Once you have located the line containing "src, f = (sums, difs)[row" in the material below, return it exactly along with each line after it through the line containing "for i in (0, 1))".

········

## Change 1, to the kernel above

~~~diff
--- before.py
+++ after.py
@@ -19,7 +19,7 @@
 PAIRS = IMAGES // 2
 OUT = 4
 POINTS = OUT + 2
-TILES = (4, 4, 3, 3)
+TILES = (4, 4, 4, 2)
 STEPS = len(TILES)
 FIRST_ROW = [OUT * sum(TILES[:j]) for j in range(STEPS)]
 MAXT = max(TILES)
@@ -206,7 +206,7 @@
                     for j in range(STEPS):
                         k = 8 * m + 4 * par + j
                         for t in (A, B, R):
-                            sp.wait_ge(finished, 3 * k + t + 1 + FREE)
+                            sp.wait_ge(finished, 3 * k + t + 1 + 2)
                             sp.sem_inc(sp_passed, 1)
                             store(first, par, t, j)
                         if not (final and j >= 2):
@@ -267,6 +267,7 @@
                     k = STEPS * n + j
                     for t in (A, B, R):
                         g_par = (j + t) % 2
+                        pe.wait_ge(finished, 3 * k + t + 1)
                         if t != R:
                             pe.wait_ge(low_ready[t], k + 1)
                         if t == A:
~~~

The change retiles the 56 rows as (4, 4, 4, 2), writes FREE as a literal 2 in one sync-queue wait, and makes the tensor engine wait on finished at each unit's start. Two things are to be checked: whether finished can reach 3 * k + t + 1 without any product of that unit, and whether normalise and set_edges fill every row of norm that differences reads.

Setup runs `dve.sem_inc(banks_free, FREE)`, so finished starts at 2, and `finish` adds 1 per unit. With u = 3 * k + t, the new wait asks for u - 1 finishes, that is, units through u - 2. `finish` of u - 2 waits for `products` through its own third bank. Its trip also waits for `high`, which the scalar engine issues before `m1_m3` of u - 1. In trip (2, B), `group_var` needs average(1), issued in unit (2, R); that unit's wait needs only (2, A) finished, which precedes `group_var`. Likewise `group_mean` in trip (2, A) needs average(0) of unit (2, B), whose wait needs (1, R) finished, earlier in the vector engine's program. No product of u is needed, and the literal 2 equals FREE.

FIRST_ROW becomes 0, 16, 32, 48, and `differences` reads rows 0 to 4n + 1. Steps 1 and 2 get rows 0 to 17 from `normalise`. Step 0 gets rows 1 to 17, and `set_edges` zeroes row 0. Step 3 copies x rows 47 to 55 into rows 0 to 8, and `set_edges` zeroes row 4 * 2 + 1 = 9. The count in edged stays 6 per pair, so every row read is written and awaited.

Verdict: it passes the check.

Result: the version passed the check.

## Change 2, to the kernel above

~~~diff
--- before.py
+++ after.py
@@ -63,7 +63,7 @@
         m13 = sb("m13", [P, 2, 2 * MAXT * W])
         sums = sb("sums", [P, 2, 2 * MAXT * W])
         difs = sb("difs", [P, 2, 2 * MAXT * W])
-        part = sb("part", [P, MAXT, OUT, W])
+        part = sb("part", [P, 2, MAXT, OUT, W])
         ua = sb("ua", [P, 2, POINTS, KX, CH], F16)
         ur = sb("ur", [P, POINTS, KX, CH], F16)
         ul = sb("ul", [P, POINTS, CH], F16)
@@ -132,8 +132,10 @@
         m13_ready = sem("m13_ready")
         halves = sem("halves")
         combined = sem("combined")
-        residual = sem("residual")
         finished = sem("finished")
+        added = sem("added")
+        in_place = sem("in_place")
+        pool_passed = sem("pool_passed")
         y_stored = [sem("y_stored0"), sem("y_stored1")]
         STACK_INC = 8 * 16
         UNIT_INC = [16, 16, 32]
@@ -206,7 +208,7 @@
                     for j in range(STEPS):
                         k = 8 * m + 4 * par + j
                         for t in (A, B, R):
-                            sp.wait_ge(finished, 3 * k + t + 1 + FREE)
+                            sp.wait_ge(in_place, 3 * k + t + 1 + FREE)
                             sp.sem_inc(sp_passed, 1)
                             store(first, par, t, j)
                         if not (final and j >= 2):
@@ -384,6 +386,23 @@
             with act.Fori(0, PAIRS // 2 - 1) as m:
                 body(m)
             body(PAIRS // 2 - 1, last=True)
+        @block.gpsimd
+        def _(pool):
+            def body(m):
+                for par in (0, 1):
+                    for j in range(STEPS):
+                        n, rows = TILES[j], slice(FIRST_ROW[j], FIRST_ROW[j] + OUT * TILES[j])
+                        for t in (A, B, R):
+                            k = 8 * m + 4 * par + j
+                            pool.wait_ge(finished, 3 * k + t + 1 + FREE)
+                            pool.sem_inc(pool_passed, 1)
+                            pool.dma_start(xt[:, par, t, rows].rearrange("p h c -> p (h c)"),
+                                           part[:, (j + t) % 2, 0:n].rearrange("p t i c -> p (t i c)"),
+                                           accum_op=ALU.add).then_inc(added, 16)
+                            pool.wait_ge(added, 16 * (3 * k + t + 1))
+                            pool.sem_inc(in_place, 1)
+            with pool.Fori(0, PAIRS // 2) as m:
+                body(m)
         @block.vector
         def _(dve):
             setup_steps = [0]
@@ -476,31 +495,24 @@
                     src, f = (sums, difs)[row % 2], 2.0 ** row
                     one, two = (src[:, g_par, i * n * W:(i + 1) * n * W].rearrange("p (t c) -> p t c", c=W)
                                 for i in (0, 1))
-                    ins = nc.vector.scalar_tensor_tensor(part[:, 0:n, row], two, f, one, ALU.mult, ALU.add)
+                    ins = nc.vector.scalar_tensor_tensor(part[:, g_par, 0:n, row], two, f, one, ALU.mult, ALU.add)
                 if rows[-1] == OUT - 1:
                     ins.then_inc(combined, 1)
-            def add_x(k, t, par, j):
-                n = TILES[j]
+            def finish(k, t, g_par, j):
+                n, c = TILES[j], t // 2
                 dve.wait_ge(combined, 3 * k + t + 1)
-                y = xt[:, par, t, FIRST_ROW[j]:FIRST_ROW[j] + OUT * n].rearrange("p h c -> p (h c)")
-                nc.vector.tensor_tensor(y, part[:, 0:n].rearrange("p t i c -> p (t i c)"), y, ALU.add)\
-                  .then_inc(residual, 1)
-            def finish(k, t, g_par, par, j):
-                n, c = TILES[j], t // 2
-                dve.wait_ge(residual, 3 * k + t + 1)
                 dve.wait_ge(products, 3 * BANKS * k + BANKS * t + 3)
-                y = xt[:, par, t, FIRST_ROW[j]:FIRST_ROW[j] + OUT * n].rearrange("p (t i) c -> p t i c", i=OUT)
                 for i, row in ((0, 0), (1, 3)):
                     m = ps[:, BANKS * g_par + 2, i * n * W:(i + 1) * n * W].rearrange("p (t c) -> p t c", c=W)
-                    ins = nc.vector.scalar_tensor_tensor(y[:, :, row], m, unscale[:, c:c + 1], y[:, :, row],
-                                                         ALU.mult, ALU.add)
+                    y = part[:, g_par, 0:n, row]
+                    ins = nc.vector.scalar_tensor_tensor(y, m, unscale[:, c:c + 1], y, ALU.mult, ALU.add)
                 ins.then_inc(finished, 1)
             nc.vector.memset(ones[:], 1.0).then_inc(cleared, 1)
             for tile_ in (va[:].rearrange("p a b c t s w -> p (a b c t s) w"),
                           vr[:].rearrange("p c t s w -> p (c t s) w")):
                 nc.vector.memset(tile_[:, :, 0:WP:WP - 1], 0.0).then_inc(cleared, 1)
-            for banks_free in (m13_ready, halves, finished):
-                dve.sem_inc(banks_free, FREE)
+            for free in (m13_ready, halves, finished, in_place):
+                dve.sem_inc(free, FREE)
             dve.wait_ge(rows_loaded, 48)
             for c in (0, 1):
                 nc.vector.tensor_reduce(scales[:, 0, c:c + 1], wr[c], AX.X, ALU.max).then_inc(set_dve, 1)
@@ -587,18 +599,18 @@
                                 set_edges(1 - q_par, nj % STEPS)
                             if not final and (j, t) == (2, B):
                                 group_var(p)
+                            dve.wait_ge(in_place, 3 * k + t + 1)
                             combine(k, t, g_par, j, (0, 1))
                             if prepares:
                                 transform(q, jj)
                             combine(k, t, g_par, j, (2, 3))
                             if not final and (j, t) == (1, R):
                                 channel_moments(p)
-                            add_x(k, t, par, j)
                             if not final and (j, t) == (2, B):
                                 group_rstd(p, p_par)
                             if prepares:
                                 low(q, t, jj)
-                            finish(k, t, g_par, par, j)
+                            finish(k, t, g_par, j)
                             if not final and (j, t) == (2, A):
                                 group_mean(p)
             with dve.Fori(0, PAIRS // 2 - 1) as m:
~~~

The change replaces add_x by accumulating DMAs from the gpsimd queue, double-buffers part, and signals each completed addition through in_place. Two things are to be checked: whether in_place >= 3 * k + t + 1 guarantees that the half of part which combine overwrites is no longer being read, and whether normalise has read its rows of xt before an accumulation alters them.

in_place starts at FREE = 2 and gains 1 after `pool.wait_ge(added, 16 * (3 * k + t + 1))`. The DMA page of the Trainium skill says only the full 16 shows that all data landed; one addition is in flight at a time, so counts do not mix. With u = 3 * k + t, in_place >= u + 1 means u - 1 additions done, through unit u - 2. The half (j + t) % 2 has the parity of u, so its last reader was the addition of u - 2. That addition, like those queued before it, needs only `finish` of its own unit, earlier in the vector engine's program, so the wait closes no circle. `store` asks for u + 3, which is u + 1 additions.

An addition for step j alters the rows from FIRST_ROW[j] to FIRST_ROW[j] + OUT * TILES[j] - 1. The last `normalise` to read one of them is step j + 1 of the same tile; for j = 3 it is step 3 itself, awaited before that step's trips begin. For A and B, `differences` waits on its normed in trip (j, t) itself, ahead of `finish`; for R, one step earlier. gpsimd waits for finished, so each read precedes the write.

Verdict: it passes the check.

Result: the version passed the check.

········

_EXPECTED OUTPUT:_
                     src, f = (sums, difs)[row % 2], 2.0 ** row
                     one, two = (src[:, g_par, i * n * W:(i + 1) * n * W].rearrange("p (t c) -> p t c", c=W)
                                 for i in (0, 1))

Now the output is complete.